Project Euler #15
While dynamic programming is certainly a correct way to solve this kind of problems, this particular instance shows a regularity that can be exploited.
You can see the problem as arranging a number of “right"s and “down"s, being wary not to count multiple times identical arrangements.
For example, the solutions of the size 2 problem (reported in the images in the question) can be see this way:
→→↓↓
→↓→↓
→↓↓→
↓→→↓
↓→↓→
↓↓→→
So, for any grid of side n, you can find the solution by means of combinatorics:
from math import factorial
n = 20
print factorial(2*n)/(factorial(n)*factorial(n))
2n! is the number of arrangements of the 20 → + 20↓, while the two n! account for the identical ways in which the → and ↓ can be arranged.
As others have noted, there's a discrete math solution to this particular problem. But suppose you did want to solve it recursively. Your performance problem is that you're solving the same problems over and over again.
Let me show you a little higher-order programming trick that will pay big dividends. Let's take an easier recursive problem:
long Fib(n)
{
if (n < 2) return 1;
return Fib(n-1) + Fib(n-2);
}
You ask this to compute Fib(5). That computes Fib(4) and Fib(3). Computing Fib(4) computes Fib(3) and Fib(2). Computing Fib(3) computes Fib(2) and Fib(1). Computing Fib(2) computes Fib(1) and Fib(0). Now we go back and compute Fib(2) again. Then we go back and compute Fib(3) again. Huge amounts of recomputation.
Suppose we cached the results of the computation. Then the second time the computation was requested, we'd just return the cached result. Now comes the higher-order trick. I want to represent this concept of "cache the results of a function" as a function that takes in a function, and returns me a function that has this nice property. I'll write it as an extension method on functions:
static Func<A, R> Memoize(this Func<A, R> f)
{
// Return a function which is f with caching.
var dictionary = new Dictionary<A, R>();
return (A a)=>
{
R r;
if(!dictionary.TryGetValue(a, out r))
{ // cache miss
r = f(a);
dictionary.Add(a, r);
}
return r;
};
}
Now we do some minor rewriting on Fib:
Func<long, long> Fib = null;
Fib = (long n) =>
{
if (n < 2) return 1;
return Fib(n-1) + Fib(n-2);
};
OK, we have our non-memoized function.

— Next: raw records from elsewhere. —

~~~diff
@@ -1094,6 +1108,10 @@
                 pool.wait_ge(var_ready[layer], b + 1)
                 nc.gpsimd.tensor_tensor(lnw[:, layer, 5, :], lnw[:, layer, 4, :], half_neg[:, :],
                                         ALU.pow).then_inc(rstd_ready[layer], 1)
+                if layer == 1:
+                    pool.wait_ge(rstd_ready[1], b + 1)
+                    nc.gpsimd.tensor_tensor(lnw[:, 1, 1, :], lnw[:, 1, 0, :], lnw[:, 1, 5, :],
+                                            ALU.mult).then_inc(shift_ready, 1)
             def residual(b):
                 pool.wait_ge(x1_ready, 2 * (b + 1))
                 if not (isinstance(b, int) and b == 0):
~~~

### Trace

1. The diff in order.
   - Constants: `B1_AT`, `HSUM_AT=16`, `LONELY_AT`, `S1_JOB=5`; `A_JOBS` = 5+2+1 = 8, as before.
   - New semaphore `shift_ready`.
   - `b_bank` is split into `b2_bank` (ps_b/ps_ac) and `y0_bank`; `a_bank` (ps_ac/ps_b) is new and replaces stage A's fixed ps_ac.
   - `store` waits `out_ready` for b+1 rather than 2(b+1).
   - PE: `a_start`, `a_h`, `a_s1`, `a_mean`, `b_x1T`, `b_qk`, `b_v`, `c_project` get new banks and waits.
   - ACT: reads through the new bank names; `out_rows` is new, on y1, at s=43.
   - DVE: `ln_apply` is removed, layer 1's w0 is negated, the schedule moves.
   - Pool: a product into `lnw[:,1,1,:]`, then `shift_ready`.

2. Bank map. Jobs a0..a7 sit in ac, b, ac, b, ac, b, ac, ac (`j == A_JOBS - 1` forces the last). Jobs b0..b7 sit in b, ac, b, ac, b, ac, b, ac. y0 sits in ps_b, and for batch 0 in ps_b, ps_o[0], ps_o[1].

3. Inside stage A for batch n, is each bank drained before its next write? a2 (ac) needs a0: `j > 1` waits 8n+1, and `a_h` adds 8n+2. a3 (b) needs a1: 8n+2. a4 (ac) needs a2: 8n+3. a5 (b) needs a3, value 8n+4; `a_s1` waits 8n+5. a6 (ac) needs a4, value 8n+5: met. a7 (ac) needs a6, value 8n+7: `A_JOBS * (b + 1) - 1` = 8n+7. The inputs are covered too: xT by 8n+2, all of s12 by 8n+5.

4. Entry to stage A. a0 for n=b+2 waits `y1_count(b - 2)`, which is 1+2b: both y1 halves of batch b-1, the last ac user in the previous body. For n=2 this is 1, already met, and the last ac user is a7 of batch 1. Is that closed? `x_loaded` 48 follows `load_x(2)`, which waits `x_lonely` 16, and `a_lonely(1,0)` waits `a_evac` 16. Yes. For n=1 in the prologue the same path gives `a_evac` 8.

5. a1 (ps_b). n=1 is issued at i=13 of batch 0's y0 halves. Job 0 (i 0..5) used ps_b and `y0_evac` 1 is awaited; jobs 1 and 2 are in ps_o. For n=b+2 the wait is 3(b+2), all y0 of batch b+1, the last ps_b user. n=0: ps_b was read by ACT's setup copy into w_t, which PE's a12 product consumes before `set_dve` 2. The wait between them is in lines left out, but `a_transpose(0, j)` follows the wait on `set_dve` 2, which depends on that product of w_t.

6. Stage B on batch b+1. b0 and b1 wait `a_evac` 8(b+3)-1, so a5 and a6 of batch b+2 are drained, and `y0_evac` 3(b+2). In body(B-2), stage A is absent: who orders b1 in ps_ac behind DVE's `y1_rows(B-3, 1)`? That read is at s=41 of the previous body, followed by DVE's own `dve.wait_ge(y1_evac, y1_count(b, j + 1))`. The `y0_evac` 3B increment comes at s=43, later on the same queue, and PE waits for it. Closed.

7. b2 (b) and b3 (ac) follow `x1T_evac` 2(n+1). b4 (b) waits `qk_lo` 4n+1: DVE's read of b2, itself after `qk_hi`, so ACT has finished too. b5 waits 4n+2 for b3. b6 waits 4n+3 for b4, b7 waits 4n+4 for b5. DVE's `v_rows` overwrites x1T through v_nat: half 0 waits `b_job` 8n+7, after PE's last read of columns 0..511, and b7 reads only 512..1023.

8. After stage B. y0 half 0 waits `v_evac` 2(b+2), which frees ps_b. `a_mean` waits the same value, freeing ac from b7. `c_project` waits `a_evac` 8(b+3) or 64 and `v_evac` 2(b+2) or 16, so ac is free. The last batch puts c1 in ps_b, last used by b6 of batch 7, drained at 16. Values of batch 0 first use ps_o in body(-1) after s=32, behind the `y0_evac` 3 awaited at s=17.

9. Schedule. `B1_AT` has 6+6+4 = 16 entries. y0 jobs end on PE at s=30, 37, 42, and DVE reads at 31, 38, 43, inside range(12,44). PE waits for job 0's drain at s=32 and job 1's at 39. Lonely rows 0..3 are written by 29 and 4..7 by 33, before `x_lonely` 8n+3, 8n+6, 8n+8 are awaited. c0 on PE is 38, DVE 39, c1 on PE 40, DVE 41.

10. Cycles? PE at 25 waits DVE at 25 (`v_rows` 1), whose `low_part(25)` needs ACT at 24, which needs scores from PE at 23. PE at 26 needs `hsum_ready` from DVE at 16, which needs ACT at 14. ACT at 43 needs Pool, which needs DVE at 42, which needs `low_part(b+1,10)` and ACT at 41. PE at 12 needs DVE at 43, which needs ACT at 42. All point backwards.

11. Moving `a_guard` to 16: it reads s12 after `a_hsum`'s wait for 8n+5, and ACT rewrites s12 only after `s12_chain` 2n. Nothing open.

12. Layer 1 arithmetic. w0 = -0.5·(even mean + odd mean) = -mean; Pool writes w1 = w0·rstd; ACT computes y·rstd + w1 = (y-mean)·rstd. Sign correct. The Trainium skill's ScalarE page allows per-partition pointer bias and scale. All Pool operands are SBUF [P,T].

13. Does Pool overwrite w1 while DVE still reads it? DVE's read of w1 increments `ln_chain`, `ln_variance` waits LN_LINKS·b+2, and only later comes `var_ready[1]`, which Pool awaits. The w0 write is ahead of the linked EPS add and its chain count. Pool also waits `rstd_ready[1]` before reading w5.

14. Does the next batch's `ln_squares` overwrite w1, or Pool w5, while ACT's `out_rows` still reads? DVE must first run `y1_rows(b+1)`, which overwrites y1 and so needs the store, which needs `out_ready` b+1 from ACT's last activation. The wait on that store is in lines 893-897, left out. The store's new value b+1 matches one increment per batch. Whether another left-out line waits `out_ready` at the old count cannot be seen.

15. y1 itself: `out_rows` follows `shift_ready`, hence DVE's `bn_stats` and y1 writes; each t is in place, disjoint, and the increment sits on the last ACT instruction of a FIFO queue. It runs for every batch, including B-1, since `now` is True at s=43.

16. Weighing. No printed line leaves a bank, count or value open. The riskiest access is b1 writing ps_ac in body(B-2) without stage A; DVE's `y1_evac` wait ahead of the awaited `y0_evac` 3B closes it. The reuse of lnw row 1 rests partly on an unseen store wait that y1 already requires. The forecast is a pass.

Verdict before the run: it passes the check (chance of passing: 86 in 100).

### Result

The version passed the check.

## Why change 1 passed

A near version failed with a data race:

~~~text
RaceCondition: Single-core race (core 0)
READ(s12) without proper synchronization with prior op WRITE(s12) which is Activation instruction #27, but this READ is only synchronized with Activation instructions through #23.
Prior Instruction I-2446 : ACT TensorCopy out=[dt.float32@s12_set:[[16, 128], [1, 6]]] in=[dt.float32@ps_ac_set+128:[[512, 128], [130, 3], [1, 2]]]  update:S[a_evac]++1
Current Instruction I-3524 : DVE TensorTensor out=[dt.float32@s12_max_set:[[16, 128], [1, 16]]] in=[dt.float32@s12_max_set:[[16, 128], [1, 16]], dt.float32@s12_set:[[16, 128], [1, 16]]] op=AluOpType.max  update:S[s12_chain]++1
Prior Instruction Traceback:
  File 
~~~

Now, magic:
Fib = Fib.Memoize();
And boom, when we call Fib(5), now we do a dictionary lookup. 5 is not in the dictionary, so we call the original function. That calls Fib(4), which does another dictionary lookup and misses. That calls Fib(3), and so on. When we get back to calling Fib(2) and Fib(3) the second time, the results are already in the dictionary, so we do not re-compute them.
Writing a two-argument version:
static Func<A1, A2, R> Memoize(this Func<A1, A2, R>) { ... }
is not too hard and is left as an exercise. If you do that, then you can just take your original beautiful recursive logic, do a simple rewriting into a lambda, and say:
progress = progress.Memoize();
and suddenly your performance will increase, with no loss of readability of the original algorithm.
Quick No Programming Solution (based on combinatorics)
I take it "no backtracking" means we always either increase x or increase y.
If so, we know that in total we will have 40 steps to reach the finish -- 20 increases in x, 20 increases in y.
The only question is which of the 40 are the 20 increases in x. The problem amounts to: how many different ways can you choose 20 elements out of a set of 40 elements. (The elements are: step 1, step 2, etc. and we're choosing, say, the ones that are increases in x).
There's a formula for this: it's the binomial coefficient with 40 on top and 20 on the bottom. The formula is 40!/((20!)(40-20)!)
, in other words 40!/(20!)^2
. Here !
represents factorial. (e.g., 5! = 5*4*3*2*1
)
Canceling out one of the 20! and part of the 40!, this becomes: (40*39*38*37*36*35*34*33*32*31*30*29*28*27*26*25*24*23*22*21)/(20*19*18*17*16*15*14*13*12*11*10*9*8*7*6*5*4*3*2*1)
. The problem is thus reduced to simple arithmatic. The answer is 137,846,528,820
.
For comparison, note that (4*3)/(2*1)
gives the answer from their example, 6
.
This can be done much faster if you use dynamic programming (storing the results of subproblems rather than recomputing them). Dynamic programming can be applied to problems that exhibit optimal substructure - this means that an optimal solution can be constructed from optimal solutions to subproblems (credit Wikipedia).
I'd rather not give away the answer, but consider how the number of paths to the lower right corner may be related to the number of paths to adjacent squares.
Also - if you were going to work this out by hand, how would you do it?